COMIC ANARCHIST SOUPY SALES

description

The innovative, pie throwing genius of comedian Soupy Sales is finis at 83.

At the peak of his fame Soupy was one of the best known talents in the US, Soupy’s bereaved manager and lifelong friend Dave Usher recalled. 

"If President Eisenhower would have walked down the street, no one would have recognized him as much as Soupy," Usher said.

One time Tonight Show guest host Sales notoriety — besides throwing pies —  was an innovative series of so-called kids shows which were anything but.

In a wild kaleidoscopic swirl of madcap zaniness, Sales would give celebs like Frank Sinatra or Shirley MacLaine their just desserts – a pie in the face. 

Along with shtick with his giant paw pals Fang and Black Tooth on his NYC based The Soupy Sales Show, he also starred in spoof of old-time serial adventures.  Sales ran hell bent for cold war satire as private eye/secret agent Philo Kvetch who’s sworn nemesis The Mask was finally revealed to be Nikita Khruschev!

Soupy got into trouble BIG TIME by exhorting his young charges to sneak into their parents bedrooms, open their wallets and send him all the green piece of paper they found  — which they did.

By the time the show ended its NYC run Sales boasted  he had appeared on 5,370 live television programs – the most in the medium’s history.

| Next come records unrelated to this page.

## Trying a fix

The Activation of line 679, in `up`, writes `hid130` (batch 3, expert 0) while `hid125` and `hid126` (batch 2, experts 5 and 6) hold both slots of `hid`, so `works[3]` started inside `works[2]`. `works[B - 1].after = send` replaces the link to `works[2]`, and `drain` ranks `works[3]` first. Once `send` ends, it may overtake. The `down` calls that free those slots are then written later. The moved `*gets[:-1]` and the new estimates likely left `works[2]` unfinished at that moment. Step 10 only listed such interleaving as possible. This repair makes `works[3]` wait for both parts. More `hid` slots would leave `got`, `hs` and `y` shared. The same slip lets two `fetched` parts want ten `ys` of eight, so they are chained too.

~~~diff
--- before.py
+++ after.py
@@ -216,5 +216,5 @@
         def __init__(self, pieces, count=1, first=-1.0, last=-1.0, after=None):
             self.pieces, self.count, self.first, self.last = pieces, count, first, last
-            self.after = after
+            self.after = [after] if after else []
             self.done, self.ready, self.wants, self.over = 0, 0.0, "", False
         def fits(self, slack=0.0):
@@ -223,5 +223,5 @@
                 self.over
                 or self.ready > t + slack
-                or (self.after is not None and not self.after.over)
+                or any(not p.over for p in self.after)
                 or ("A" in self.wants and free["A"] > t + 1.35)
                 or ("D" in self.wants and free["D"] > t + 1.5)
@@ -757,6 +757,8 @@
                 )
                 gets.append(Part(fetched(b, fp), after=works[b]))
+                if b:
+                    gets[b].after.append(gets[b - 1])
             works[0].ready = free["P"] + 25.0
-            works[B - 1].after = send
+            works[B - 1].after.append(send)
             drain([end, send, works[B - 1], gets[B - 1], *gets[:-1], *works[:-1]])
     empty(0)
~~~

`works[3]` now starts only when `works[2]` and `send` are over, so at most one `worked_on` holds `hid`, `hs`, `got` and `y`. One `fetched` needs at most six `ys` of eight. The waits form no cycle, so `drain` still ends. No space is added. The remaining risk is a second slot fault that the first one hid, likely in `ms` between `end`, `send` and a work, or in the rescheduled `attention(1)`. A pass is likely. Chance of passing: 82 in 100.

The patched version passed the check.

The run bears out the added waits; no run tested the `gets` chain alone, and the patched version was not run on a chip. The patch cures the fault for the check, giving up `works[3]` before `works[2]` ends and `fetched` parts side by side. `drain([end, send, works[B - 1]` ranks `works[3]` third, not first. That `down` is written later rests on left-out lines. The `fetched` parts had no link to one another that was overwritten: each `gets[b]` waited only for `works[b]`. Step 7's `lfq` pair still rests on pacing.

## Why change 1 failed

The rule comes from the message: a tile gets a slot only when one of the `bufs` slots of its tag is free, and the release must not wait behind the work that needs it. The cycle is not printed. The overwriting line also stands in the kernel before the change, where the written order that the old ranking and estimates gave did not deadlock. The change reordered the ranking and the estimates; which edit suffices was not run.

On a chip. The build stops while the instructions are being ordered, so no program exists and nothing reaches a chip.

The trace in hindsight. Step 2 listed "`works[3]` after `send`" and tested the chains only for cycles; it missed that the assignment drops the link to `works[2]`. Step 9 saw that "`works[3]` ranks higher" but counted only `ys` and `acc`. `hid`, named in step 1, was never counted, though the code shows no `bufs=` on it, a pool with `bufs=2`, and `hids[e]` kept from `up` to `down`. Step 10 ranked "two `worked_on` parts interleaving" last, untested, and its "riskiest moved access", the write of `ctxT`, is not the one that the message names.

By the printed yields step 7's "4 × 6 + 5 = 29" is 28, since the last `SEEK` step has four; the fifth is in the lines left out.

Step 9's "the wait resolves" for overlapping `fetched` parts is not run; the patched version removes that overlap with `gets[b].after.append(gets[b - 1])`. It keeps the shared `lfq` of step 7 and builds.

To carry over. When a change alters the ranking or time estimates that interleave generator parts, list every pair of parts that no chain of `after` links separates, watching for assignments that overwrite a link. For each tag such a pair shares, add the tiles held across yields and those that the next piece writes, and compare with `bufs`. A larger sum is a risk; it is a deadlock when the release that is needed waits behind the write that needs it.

Soupy’s comedy albums hit the Billboard Top 10 in 1965 and his "Do the Mouse" sold 250,000 copies in New York alone, spawning a tie-in comic book  from Archie Comics.

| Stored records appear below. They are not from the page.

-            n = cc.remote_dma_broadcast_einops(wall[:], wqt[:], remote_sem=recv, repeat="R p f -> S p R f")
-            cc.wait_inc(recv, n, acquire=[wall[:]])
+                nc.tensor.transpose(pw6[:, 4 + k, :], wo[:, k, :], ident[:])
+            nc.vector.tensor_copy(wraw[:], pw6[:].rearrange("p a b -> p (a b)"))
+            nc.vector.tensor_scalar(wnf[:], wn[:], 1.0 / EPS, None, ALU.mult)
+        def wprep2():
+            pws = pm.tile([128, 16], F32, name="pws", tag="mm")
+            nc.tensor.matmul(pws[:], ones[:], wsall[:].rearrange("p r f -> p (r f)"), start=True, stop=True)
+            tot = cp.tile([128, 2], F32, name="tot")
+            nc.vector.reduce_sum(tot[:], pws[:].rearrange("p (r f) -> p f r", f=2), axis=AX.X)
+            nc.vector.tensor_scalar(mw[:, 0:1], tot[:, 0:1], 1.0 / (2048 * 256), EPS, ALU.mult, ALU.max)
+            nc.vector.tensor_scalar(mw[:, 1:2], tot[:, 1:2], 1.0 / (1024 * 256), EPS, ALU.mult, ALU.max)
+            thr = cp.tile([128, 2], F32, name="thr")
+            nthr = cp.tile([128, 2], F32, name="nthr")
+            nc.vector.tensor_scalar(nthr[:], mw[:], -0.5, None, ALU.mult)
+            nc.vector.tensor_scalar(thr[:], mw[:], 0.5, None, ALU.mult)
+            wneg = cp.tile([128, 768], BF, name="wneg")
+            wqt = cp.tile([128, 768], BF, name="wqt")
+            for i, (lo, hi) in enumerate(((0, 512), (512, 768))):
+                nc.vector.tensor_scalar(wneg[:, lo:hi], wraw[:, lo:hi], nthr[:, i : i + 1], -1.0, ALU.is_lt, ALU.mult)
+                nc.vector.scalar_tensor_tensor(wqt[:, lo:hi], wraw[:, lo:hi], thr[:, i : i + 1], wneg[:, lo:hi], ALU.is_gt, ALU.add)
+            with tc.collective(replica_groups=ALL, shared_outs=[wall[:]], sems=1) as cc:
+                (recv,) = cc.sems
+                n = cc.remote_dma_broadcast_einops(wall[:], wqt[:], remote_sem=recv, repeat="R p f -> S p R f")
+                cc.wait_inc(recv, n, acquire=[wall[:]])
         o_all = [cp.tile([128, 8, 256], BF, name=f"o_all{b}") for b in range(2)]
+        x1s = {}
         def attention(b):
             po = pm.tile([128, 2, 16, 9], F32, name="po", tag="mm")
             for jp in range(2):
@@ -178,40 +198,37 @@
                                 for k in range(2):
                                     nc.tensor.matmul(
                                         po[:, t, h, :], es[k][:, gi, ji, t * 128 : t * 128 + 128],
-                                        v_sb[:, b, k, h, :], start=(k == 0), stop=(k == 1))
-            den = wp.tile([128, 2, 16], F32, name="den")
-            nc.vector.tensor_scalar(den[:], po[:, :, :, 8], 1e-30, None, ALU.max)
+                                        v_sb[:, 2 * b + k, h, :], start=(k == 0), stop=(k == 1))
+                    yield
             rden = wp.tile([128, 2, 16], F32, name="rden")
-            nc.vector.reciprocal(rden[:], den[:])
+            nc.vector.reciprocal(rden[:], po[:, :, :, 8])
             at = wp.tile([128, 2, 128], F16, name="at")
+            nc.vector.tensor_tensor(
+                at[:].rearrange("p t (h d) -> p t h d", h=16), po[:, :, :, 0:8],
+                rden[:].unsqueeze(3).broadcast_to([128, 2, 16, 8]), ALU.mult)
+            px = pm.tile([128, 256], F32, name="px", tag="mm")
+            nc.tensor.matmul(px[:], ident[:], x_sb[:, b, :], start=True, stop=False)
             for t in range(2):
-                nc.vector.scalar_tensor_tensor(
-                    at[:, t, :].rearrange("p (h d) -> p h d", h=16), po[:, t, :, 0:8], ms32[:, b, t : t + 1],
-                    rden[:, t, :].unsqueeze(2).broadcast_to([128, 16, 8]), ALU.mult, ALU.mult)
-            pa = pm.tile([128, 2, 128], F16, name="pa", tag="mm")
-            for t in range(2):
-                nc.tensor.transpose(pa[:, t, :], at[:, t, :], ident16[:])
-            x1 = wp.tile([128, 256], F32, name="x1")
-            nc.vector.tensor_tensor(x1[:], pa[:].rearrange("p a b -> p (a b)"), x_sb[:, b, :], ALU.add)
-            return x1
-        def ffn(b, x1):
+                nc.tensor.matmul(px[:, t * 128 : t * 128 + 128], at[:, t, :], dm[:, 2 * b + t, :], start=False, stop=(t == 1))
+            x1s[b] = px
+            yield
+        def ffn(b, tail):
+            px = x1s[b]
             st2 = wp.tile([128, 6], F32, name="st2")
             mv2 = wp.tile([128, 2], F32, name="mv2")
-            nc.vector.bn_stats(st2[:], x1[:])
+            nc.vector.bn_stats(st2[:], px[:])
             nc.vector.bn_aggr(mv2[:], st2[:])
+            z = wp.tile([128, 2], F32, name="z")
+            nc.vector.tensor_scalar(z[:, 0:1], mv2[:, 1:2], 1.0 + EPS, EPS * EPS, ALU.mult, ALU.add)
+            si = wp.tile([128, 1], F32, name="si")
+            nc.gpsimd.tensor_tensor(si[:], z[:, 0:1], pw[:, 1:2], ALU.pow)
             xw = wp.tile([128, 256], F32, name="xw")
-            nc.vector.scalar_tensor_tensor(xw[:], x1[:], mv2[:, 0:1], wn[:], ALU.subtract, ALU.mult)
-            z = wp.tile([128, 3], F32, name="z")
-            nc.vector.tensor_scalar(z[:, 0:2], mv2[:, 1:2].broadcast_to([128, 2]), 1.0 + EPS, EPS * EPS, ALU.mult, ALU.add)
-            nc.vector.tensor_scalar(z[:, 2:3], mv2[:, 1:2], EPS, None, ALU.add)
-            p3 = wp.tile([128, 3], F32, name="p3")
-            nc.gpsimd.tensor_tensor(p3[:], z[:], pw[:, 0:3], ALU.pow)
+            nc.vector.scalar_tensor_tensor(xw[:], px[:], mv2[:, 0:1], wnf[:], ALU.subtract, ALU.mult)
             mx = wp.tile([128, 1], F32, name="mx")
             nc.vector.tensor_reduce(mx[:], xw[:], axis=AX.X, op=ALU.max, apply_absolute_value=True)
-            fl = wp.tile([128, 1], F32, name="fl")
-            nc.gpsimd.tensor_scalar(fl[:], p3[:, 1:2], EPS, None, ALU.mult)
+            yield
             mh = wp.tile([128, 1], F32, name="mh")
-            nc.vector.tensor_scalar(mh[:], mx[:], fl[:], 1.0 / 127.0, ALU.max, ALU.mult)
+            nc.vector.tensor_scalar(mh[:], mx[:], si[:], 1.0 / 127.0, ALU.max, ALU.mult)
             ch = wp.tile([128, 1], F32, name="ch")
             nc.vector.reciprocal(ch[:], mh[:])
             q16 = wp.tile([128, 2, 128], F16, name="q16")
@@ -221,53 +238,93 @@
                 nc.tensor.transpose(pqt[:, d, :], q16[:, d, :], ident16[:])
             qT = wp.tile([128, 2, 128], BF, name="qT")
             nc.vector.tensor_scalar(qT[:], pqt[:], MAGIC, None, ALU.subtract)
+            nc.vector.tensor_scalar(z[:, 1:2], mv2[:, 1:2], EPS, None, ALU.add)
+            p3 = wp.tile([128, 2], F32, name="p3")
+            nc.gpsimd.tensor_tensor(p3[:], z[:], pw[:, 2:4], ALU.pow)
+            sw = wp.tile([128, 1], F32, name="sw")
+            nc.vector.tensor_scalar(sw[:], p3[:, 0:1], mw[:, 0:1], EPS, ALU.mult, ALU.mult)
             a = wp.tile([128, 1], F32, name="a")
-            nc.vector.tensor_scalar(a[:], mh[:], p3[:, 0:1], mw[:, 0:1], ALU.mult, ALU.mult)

Born Milton Supman on Jan. 8, 1926, in Franklinton, N.C., Soupy’s family was the only Jewish family in town. His parents who owned a local clothing store sold sheets to the Ku Klux Klan. The family thankfully later relocated to Huntington, W.Virginia.

Soupy appeared on zillions of TV shows as a guest and as  DJ on the radio station WNBC-AM he was the "voice of reason" sandwiched in between a fledgling Howard Stern and hot head Don Imus.

So long, Soup.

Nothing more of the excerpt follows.